Los músicos pueden utilizar los NFT para lanzar cualquier cosa, desde canciones hasta vídeos musicales e incluso entradas para conciertos. Permiten a los fans invertir en artistas que les gustan y en los que creen, recibiendo a cambio beneficios. A la inversa, permiten a los artistas financiar sus proyectos musicales directamente a través del apoyo de sus fans.


Una de las formas en que los músicos están aumentando los incentivos para que los fans/inversores compren NFTs musicales es ofreciendo a los titulares ventajas especiales y la entrada a una comunidad exclusiva de fans.


Otra forma en la que los músicos están utilizando las NFT musicales es ofreciendo una parte de los ingresos generados por una canción, es decir, vendiendo una parte de su catálogo, ayudando a crear un verdadero ecosistema centrado en los fans.


Las NFT de música permiten a los artistas y colaboradores recibir el pago a través de divisiones de una manera más transparente y segura.

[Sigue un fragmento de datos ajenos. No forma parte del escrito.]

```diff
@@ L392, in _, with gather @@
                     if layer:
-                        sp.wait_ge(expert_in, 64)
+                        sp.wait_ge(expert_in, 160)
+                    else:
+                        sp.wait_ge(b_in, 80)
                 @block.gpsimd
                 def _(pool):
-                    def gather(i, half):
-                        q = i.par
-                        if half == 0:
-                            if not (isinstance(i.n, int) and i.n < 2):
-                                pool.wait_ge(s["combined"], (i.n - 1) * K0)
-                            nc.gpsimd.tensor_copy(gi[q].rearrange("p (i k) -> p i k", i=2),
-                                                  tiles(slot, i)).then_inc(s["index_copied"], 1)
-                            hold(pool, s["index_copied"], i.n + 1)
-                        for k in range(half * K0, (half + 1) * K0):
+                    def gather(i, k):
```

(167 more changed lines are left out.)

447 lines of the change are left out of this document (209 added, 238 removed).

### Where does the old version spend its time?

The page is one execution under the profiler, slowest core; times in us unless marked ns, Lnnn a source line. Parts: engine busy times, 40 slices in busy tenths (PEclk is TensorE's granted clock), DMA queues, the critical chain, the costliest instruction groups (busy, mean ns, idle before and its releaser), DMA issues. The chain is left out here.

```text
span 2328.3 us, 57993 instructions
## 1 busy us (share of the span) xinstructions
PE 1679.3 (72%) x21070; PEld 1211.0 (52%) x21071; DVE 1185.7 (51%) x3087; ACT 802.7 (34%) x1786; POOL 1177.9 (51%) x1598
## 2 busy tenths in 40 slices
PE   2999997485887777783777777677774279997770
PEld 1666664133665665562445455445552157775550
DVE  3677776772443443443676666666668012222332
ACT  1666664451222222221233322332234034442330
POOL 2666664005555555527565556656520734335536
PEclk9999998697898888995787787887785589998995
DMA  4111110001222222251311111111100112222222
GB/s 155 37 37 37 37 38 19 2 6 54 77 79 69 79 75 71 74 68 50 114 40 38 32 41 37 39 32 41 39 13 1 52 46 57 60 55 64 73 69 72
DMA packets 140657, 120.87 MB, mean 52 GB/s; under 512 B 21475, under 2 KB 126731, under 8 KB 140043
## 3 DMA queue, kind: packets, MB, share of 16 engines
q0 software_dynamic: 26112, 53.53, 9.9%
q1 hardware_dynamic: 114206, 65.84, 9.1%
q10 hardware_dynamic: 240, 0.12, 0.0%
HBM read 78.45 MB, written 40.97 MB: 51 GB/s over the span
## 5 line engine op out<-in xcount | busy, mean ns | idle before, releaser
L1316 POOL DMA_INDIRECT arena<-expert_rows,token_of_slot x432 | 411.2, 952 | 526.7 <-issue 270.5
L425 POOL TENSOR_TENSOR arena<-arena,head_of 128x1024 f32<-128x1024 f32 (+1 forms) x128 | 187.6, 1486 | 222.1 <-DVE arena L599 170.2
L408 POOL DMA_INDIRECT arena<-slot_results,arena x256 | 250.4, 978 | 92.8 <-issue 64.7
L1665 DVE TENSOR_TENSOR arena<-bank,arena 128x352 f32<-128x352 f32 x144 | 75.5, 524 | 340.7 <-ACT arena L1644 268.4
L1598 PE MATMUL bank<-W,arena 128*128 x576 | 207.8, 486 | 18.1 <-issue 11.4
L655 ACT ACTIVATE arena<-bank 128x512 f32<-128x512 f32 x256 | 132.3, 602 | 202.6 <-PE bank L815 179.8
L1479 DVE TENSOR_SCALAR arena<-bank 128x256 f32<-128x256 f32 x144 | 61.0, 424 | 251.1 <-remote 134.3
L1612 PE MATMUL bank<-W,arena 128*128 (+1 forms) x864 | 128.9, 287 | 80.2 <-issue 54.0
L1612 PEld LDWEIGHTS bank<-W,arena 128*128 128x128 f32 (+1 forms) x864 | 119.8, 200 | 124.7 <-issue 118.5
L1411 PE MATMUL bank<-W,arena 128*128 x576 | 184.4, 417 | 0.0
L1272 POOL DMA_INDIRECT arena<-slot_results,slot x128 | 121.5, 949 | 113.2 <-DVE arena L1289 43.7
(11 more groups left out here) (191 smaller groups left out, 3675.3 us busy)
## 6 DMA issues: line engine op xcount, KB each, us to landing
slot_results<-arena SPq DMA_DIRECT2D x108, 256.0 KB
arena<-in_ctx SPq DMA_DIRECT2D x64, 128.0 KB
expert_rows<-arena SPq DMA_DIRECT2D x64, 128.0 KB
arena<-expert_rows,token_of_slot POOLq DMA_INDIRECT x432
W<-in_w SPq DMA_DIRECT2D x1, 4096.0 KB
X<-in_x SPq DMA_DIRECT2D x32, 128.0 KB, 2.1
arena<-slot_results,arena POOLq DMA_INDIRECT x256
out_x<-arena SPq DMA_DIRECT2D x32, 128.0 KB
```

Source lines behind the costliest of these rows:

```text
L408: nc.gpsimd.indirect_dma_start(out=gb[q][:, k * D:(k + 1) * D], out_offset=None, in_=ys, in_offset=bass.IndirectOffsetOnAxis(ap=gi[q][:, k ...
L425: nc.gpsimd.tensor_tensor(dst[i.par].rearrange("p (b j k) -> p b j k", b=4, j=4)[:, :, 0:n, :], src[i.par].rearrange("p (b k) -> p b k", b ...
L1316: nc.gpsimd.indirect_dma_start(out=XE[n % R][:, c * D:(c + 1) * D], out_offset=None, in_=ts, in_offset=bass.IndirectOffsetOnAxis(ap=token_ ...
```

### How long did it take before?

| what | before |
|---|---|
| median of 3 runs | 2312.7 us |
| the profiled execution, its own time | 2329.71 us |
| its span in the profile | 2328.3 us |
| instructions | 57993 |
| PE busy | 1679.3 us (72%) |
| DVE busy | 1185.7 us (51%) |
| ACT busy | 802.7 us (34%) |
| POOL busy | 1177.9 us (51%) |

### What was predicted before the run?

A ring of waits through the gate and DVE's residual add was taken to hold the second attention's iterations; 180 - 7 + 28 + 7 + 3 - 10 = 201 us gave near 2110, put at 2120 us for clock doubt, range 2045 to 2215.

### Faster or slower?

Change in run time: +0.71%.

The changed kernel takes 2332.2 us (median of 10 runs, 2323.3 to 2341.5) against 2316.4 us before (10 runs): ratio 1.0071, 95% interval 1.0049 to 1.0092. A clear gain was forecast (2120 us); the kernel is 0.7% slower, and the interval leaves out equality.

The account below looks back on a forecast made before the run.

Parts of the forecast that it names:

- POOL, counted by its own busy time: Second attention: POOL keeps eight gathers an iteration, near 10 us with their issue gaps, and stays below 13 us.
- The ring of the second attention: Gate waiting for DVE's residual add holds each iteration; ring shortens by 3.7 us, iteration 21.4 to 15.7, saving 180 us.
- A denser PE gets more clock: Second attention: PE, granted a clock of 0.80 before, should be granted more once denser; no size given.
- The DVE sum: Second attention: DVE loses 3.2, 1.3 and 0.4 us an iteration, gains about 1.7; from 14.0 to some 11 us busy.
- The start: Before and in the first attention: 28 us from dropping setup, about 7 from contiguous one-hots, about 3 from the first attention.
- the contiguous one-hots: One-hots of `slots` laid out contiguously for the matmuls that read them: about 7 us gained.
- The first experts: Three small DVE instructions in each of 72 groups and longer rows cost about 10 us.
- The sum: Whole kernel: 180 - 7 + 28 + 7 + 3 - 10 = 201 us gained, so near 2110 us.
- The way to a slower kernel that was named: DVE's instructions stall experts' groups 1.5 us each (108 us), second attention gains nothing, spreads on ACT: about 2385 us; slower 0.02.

Con la nueva posibilidad de recibir derechos por cada venta secundaria de un NFT, esto supone una nueva e importante fuente de ingresos para los creadores.



Resumiendo...


En Web3 se trata de dar la propiedad a los usuarios. Ya sea en los juegos, la música o la grabación de discos, esta tecnología se está traduciendo en un número cada vez mayor de industrias que quieren incorporarla a su modelo de negocio. En el mundo de la música y el entretenimiento, los creadores también pueden utilizar Web3 para la propiedad, entre otras muchas facetas, como los derechos de autor secundarios, la transparencia dividida, las entradas para los conciertos y la conexión con los fans.